▸ **WHAT TO PRODUCE**: From the data that follows, print exactly the lines starting at the one containing "if d is not" and ending at the one containing "PE.matmul(zp[:, h *"; include both of them and nothing more.

▸ **ENTRIES SUPPLIED**:
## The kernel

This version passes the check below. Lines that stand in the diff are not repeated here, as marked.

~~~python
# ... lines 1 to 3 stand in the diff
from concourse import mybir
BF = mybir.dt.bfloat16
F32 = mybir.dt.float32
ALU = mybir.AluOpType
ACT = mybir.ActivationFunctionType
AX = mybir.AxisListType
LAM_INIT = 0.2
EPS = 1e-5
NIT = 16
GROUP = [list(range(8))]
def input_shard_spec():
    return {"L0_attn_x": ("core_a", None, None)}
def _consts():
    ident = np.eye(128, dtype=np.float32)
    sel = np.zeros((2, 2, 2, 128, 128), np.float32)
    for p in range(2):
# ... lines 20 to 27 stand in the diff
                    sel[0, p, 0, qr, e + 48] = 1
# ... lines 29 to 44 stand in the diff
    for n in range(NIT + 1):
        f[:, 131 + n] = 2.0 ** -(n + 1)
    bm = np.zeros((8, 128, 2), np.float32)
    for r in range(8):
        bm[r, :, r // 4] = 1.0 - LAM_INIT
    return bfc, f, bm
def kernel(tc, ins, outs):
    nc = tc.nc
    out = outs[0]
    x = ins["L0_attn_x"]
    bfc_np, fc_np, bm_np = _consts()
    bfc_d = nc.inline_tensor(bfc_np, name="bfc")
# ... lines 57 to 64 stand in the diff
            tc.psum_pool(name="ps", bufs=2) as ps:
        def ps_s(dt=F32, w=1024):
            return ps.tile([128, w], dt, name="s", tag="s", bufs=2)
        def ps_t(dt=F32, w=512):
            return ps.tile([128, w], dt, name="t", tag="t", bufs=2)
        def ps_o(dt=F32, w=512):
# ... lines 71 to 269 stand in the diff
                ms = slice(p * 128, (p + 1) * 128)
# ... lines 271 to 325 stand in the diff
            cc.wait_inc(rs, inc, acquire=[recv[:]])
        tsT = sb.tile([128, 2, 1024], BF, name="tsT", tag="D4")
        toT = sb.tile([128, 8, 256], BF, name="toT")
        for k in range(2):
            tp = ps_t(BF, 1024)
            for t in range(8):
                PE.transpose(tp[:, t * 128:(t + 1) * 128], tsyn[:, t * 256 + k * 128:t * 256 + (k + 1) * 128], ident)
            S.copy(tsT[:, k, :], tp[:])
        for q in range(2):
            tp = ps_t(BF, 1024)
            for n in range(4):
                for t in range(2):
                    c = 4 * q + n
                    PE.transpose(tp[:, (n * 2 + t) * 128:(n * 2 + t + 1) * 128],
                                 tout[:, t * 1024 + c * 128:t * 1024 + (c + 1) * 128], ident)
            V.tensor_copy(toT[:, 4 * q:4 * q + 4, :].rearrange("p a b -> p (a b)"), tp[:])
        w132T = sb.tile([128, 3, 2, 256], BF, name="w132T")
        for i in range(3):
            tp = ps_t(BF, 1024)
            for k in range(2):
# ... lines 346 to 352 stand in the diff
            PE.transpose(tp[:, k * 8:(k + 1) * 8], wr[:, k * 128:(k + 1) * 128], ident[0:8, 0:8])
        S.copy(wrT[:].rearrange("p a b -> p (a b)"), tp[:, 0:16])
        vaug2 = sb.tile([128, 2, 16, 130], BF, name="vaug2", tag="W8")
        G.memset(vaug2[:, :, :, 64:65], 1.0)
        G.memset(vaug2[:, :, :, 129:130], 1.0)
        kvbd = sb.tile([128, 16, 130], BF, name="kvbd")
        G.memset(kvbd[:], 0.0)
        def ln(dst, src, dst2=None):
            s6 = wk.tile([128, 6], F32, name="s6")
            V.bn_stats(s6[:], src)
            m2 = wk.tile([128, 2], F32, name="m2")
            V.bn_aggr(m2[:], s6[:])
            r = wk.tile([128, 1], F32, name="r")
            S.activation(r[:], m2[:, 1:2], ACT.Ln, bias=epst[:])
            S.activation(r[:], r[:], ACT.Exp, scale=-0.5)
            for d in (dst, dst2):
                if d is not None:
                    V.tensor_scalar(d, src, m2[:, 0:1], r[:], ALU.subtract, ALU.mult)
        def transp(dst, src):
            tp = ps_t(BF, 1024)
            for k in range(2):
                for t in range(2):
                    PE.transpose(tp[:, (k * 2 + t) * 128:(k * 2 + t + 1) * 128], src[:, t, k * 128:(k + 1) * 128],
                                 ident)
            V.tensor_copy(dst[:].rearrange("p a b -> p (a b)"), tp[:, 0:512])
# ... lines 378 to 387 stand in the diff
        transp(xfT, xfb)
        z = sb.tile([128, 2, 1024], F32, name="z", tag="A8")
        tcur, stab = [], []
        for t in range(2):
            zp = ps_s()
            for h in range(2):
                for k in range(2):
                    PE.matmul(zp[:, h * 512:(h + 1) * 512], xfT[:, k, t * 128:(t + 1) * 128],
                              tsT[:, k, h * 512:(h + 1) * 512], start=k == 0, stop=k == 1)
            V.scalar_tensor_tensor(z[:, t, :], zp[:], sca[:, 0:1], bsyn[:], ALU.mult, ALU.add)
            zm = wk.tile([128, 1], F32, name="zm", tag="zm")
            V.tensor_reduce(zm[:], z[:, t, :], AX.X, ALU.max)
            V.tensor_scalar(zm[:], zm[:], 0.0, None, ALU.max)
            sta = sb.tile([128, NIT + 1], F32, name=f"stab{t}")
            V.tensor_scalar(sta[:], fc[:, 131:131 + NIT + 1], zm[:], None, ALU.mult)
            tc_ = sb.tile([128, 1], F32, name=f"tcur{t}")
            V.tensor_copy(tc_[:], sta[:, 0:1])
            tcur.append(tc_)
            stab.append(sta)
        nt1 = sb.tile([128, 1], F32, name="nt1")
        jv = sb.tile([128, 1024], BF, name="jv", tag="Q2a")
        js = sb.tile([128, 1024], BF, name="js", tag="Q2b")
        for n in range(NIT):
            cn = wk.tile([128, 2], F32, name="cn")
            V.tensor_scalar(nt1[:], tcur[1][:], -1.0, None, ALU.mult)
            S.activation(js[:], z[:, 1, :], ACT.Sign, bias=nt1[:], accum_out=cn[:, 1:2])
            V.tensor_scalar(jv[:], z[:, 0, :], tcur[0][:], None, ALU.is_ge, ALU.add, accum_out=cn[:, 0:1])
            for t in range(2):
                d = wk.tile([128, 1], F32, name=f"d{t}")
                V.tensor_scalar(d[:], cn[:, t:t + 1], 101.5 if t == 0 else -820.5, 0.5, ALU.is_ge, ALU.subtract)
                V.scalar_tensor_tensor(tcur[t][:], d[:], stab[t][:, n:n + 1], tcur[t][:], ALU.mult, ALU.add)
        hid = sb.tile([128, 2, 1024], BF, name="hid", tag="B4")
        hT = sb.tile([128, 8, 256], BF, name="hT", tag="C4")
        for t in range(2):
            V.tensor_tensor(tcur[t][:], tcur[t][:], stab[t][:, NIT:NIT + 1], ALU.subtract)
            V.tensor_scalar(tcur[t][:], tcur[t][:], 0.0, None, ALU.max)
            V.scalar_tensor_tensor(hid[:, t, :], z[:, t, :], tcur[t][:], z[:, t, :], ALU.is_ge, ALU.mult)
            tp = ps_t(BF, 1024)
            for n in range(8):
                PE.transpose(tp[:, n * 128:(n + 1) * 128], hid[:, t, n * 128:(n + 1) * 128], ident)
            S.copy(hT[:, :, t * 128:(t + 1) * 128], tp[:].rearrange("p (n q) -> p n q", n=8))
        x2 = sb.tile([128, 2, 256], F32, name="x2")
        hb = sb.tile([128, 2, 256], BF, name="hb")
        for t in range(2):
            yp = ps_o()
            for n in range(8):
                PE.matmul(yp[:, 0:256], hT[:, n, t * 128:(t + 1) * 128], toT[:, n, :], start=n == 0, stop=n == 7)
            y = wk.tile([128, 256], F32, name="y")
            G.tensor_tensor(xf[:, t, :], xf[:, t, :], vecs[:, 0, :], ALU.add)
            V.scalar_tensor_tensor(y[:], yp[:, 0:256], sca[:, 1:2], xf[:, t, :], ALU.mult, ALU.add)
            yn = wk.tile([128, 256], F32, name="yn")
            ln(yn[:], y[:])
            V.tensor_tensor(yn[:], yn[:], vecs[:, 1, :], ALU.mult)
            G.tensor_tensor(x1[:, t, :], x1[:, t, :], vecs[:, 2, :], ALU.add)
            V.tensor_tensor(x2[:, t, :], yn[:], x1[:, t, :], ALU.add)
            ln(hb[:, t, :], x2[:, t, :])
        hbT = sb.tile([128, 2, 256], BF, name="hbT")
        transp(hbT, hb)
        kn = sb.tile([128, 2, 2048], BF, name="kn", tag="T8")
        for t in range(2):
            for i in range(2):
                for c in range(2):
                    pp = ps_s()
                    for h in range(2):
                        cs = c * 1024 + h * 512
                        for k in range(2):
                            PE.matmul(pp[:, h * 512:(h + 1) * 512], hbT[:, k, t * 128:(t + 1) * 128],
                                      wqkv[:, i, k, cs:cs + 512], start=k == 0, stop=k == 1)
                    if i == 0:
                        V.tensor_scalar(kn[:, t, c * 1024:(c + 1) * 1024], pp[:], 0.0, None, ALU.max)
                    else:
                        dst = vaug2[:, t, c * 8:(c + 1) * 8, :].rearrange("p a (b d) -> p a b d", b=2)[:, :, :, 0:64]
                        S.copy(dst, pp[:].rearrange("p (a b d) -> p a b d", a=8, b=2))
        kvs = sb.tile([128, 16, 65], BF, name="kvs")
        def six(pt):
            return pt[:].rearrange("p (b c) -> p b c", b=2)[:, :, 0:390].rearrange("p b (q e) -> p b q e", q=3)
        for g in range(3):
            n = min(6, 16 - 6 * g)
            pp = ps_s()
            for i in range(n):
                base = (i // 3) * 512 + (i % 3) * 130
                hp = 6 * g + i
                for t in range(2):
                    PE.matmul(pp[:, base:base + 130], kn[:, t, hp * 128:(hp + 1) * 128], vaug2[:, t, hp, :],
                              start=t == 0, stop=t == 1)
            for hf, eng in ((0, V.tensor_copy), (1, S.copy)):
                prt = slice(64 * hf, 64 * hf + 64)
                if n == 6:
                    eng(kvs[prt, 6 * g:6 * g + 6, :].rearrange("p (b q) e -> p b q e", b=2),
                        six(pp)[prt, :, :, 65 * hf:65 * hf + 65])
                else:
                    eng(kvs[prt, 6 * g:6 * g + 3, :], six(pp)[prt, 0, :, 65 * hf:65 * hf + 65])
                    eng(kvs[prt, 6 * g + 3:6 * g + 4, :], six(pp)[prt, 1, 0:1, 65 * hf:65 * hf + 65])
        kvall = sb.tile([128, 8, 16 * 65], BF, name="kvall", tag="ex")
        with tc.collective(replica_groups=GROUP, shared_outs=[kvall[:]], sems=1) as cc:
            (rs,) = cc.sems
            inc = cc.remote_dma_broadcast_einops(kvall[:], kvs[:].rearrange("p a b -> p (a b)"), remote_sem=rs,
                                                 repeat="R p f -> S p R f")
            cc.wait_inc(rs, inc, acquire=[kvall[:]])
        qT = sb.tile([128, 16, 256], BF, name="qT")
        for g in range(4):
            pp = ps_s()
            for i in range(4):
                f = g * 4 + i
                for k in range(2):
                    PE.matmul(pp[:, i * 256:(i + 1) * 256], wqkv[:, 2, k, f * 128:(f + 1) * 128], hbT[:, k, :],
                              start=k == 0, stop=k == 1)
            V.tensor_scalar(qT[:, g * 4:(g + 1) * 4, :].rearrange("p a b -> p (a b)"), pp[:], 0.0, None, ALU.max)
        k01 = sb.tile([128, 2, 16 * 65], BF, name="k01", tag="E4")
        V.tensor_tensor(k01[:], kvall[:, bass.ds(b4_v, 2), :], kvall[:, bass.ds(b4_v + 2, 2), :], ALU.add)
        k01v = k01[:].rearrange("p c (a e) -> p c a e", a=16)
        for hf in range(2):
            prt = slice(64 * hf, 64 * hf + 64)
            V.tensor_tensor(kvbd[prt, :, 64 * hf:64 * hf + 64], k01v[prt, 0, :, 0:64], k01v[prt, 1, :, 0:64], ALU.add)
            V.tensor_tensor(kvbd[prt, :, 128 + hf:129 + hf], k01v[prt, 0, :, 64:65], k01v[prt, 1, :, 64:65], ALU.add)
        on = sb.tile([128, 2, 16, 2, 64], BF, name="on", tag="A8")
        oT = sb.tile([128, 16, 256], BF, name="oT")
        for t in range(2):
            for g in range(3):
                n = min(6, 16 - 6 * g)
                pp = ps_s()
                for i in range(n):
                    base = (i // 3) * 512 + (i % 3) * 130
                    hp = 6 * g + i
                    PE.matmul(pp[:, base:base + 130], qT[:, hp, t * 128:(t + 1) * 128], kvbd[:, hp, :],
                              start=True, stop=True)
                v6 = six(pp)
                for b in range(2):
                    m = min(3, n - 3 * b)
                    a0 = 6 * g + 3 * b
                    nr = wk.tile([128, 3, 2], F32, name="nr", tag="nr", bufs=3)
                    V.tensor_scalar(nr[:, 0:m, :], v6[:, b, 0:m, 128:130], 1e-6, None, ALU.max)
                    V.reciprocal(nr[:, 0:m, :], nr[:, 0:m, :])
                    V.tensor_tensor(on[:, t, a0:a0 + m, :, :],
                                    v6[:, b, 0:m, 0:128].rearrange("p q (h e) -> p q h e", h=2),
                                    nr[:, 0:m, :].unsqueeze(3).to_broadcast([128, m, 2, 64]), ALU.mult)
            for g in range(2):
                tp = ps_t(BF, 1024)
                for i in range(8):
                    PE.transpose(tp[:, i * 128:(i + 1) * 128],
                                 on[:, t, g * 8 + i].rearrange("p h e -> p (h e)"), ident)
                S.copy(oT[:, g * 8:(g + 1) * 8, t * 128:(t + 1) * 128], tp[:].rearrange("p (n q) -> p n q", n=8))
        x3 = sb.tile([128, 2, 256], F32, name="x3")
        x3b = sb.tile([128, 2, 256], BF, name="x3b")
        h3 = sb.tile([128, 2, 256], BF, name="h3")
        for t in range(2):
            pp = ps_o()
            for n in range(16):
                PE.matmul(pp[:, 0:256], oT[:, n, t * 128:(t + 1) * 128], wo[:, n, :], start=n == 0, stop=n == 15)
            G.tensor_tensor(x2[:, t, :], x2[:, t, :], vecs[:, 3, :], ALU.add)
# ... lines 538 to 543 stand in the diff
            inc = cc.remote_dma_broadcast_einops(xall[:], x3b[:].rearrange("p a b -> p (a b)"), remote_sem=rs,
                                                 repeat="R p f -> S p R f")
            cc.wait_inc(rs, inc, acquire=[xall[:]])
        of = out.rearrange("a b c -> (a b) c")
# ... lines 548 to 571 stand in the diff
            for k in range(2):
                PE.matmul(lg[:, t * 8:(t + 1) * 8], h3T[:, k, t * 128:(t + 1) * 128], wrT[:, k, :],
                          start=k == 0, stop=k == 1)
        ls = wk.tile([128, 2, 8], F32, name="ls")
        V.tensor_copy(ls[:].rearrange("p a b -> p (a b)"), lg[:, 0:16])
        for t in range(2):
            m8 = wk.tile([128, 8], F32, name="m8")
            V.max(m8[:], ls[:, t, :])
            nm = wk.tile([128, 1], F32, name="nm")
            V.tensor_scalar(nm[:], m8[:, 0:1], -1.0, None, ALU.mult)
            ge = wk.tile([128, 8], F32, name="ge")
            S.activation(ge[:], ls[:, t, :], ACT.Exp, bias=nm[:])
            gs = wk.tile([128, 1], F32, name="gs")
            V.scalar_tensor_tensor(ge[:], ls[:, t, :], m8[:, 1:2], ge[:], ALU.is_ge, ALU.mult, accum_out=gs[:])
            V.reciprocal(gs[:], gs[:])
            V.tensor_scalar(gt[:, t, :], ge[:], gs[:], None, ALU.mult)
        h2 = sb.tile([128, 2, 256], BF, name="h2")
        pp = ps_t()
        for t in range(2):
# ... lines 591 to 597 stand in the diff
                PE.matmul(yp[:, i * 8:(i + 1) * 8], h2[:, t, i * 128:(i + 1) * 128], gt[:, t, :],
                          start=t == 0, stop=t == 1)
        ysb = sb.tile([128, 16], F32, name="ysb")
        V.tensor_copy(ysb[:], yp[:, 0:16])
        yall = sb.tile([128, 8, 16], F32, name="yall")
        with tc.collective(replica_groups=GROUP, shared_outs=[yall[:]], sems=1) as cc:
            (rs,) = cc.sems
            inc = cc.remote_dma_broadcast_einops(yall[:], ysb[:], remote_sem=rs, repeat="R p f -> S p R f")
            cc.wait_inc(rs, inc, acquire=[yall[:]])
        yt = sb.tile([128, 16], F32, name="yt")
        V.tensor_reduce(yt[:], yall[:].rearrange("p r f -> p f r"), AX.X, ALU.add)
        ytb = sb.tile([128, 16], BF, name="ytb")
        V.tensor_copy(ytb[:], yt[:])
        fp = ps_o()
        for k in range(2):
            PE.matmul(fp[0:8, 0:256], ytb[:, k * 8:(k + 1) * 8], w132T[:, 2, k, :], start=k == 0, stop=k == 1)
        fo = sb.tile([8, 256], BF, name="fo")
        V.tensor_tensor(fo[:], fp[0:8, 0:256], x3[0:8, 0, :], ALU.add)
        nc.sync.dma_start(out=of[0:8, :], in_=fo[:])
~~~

▸ **RESPONSE AREA**:
                if d is not None:
                    V.tensor_scalar(d, src, m2[:, 0:1], r[:], ALU.subtract, ALU.mult)
        def transp(dst, src):
            tp = ps_t(BF, 1024)
            for k in range(2):
                for t in range(2):
                    PE.transpose(tp[:, (k * 2 + t) * 128:(k * 2 + t + 1) * 128], src[:, t, k * 128:(k + 1) * 128],
                                 ident)
            V.tensor_copy(dst[:].rearrange("p a b -> p (a b)"), tp[:, 0:512])
# ... lines 378 to 387 stand in the diff
        transp(xfT, xfb)
        z = sb.tile([128, 2, 1024], F32, name="z", tag="A8")
        tcur, stab = [], []
        for t in range(2):
            zp = ps_s()
            for h in range(2):
                for k in range(2):
                    PE.matmul(zp[:, h * 512:(h + 1) * 512], xfT[:, k, t * 128:(t + 1) * 128],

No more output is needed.